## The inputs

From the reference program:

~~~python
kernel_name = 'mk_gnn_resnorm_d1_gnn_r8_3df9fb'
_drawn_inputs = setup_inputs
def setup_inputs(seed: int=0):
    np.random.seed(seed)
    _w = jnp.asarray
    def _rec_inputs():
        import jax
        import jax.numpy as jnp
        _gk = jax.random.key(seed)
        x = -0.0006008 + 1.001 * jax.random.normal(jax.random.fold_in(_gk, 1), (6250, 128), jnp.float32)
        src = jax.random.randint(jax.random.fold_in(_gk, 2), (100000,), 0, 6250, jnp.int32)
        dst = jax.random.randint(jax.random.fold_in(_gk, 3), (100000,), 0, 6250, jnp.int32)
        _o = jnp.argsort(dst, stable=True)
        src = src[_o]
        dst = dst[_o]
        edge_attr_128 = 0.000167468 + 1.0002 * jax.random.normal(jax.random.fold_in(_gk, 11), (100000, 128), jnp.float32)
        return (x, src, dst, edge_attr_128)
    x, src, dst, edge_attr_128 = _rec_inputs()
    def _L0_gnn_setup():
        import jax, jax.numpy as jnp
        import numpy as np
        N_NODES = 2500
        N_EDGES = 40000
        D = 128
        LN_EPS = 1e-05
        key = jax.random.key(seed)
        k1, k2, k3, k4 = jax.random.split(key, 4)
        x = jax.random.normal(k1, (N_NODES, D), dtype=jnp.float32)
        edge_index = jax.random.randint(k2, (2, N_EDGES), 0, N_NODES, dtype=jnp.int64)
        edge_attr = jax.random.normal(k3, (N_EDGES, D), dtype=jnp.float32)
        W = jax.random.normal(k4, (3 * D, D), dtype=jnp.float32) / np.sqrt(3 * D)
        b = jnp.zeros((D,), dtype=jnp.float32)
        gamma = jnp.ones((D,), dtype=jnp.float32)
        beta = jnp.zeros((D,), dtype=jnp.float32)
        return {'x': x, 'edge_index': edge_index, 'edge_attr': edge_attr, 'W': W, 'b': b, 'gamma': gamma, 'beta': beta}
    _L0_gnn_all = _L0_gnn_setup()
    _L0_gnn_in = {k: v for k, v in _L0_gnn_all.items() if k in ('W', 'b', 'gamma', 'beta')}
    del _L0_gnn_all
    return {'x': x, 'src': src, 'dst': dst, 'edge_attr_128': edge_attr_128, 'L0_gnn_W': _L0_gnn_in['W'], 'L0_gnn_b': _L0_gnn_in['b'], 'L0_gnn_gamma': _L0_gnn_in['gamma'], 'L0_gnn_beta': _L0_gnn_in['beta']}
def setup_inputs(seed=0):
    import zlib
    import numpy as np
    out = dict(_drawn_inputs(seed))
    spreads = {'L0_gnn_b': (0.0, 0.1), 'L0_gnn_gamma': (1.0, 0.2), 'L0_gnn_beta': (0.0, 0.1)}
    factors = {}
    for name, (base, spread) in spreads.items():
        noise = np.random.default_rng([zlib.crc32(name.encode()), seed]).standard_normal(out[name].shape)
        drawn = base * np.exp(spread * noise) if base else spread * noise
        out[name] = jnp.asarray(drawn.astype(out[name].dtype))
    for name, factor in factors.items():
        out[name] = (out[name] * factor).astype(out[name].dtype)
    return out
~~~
...
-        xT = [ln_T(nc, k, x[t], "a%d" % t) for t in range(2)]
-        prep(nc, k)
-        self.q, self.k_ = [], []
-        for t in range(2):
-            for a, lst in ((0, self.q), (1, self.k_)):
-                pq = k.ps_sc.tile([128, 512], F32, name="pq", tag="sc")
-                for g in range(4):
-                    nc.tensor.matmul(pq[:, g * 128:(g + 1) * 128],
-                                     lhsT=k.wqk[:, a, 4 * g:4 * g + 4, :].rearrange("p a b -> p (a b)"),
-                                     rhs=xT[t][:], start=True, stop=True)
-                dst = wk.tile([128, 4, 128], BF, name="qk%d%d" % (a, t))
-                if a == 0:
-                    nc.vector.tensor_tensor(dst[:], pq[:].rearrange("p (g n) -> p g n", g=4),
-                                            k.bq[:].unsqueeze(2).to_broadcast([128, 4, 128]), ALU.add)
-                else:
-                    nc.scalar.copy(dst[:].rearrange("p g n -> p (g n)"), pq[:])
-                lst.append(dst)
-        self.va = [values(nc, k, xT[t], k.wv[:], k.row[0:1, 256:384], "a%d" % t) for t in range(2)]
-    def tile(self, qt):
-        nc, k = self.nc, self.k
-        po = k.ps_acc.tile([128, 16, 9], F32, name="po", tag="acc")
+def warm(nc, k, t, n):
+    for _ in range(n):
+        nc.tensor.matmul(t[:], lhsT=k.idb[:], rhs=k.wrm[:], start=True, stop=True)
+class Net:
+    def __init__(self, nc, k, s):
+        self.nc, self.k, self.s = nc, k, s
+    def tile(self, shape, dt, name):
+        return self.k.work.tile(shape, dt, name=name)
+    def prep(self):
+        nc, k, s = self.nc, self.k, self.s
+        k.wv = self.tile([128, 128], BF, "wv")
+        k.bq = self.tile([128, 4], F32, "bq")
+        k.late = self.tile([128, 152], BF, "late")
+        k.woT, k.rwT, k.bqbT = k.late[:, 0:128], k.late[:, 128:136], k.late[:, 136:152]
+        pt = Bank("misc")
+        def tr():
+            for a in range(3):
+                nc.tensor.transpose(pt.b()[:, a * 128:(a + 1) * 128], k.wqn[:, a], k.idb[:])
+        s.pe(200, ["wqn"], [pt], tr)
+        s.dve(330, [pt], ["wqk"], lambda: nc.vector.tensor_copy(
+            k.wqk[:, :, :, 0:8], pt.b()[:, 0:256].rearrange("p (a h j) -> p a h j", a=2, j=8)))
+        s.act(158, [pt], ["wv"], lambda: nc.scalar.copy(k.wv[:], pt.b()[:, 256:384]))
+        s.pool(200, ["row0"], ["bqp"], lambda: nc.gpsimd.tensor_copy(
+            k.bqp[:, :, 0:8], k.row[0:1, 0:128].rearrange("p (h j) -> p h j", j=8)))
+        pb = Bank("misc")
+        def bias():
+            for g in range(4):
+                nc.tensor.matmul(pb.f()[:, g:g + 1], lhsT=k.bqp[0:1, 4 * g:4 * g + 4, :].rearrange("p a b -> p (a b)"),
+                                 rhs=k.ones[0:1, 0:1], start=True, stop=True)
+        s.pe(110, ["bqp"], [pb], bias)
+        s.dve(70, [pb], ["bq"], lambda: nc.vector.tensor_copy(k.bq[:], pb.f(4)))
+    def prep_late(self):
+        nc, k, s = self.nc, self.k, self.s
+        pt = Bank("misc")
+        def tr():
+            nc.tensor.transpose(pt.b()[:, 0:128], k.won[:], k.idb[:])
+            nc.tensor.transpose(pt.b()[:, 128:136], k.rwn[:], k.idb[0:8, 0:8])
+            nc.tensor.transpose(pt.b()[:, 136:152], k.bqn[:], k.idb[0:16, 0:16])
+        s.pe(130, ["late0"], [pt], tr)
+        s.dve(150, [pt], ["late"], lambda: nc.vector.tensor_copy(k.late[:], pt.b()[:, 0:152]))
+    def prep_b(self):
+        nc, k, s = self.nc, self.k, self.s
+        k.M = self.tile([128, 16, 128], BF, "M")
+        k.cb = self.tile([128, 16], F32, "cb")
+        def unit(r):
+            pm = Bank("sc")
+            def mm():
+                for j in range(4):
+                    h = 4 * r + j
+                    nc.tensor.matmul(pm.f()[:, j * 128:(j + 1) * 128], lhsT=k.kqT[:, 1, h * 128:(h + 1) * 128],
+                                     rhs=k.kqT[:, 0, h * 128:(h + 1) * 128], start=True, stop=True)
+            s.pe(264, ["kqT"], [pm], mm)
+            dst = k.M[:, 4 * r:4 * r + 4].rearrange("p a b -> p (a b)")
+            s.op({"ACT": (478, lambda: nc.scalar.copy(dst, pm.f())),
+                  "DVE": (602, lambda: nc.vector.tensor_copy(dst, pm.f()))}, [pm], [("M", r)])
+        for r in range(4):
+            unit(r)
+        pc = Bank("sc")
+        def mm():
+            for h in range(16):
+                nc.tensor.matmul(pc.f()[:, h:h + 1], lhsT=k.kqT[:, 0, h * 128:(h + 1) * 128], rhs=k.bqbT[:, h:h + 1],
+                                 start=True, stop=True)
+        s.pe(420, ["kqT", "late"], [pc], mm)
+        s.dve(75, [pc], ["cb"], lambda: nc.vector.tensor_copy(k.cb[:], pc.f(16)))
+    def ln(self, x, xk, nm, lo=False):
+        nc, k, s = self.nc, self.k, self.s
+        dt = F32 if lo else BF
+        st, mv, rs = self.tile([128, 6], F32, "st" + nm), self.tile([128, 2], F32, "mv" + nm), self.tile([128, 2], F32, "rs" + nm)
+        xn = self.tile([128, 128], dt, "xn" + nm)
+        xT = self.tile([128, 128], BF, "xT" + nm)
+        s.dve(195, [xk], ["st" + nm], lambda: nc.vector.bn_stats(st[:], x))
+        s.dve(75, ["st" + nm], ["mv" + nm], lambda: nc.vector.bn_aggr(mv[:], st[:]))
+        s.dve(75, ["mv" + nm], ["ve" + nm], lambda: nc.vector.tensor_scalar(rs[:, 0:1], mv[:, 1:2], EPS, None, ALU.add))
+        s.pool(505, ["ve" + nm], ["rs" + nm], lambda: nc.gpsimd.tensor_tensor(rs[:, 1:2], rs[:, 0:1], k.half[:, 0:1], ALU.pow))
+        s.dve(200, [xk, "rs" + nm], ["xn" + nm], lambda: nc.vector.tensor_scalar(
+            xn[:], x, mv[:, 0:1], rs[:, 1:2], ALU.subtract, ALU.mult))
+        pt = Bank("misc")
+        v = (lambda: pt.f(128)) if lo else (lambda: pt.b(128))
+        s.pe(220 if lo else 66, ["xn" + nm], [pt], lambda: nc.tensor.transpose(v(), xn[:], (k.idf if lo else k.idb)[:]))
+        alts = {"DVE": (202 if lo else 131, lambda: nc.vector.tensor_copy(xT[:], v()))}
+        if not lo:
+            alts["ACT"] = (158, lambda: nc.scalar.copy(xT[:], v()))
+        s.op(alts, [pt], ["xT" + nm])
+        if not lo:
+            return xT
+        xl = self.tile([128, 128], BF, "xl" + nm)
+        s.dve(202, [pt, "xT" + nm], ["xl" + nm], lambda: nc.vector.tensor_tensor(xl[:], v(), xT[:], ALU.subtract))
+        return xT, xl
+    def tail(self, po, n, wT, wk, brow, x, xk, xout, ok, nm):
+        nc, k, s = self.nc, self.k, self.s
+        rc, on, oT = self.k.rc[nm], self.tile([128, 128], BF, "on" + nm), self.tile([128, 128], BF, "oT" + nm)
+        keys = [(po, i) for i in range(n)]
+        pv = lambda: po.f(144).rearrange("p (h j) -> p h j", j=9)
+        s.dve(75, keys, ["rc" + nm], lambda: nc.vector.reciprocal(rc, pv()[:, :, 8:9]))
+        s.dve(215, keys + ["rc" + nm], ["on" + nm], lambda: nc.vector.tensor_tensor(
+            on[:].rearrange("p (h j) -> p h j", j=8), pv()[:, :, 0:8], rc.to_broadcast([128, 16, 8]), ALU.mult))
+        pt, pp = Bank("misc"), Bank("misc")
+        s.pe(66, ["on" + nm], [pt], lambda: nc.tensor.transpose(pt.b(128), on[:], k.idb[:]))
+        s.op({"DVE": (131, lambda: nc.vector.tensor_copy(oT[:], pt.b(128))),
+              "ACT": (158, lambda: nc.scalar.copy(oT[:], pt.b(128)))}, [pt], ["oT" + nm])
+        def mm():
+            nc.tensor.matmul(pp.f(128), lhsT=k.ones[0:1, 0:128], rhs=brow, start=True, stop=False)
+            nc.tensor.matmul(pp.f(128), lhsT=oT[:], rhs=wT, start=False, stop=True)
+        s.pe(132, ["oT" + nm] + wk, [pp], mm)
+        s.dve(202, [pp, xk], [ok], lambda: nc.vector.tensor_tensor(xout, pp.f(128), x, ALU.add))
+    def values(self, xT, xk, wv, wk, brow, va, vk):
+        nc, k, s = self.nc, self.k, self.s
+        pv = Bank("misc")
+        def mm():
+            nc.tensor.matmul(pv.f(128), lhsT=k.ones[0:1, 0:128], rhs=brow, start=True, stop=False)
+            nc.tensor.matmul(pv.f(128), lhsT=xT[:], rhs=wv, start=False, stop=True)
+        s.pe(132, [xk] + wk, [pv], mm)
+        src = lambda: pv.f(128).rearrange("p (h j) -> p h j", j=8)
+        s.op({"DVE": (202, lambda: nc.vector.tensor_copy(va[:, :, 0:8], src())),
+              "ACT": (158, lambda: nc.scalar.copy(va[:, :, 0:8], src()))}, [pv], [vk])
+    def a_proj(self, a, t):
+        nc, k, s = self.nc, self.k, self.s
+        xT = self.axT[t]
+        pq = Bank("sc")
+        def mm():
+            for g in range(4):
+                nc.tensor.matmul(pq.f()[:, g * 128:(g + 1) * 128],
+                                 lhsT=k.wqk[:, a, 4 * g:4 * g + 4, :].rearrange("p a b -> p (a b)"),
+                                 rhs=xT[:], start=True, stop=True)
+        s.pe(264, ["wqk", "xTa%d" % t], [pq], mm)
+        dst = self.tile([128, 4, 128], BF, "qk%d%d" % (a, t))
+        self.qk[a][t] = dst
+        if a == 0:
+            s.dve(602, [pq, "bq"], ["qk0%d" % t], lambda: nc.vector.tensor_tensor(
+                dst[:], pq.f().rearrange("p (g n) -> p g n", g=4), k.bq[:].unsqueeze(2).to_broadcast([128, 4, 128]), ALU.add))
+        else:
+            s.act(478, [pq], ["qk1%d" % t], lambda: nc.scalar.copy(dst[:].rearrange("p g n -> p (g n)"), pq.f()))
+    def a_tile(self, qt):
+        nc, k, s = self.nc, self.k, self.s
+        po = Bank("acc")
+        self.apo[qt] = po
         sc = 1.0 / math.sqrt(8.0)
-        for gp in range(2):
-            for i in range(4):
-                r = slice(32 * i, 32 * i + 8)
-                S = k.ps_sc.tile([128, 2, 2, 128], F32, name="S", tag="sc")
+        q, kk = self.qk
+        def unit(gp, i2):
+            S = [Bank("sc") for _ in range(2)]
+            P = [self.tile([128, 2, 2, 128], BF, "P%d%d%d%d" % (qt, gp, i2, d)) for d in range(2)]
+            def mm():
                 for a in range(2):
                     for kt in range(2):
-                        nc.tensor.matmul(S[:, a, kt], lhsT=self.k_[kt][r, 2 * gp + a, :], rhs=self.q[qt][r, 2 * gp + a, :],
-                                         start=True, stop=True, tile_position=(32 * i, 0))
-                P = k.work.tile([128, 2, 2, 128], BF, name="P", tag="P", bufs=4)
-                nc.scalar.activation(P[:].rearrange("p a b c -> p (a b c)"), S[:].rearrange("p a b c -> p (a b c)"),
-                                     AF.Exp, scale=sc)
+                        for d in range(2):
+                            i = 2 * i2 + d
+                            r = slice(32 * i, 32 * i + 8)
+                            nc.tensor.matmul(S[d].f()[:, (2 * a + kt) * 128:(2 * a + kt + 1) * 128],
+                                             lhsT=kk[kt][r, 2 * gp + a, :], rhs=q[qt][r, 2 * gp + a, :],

[Exercise prompt]: Find all lines holding the word "randint" in the records above and copy them.

[Exercise solution]:
        src = jax.random.randint(jax.random.fold_in(_gk, 2), (100000,), 0, 6250, jnp.int32)
        dst = jax.random.randint(jax.random.fold_in(_gk, 3), (100000,), 0, 6250, jnp.int32)
        edge_index = jax.random.randint(k2, (2, N_EDGES), 0, N_NODES, dtype=jnp.int64)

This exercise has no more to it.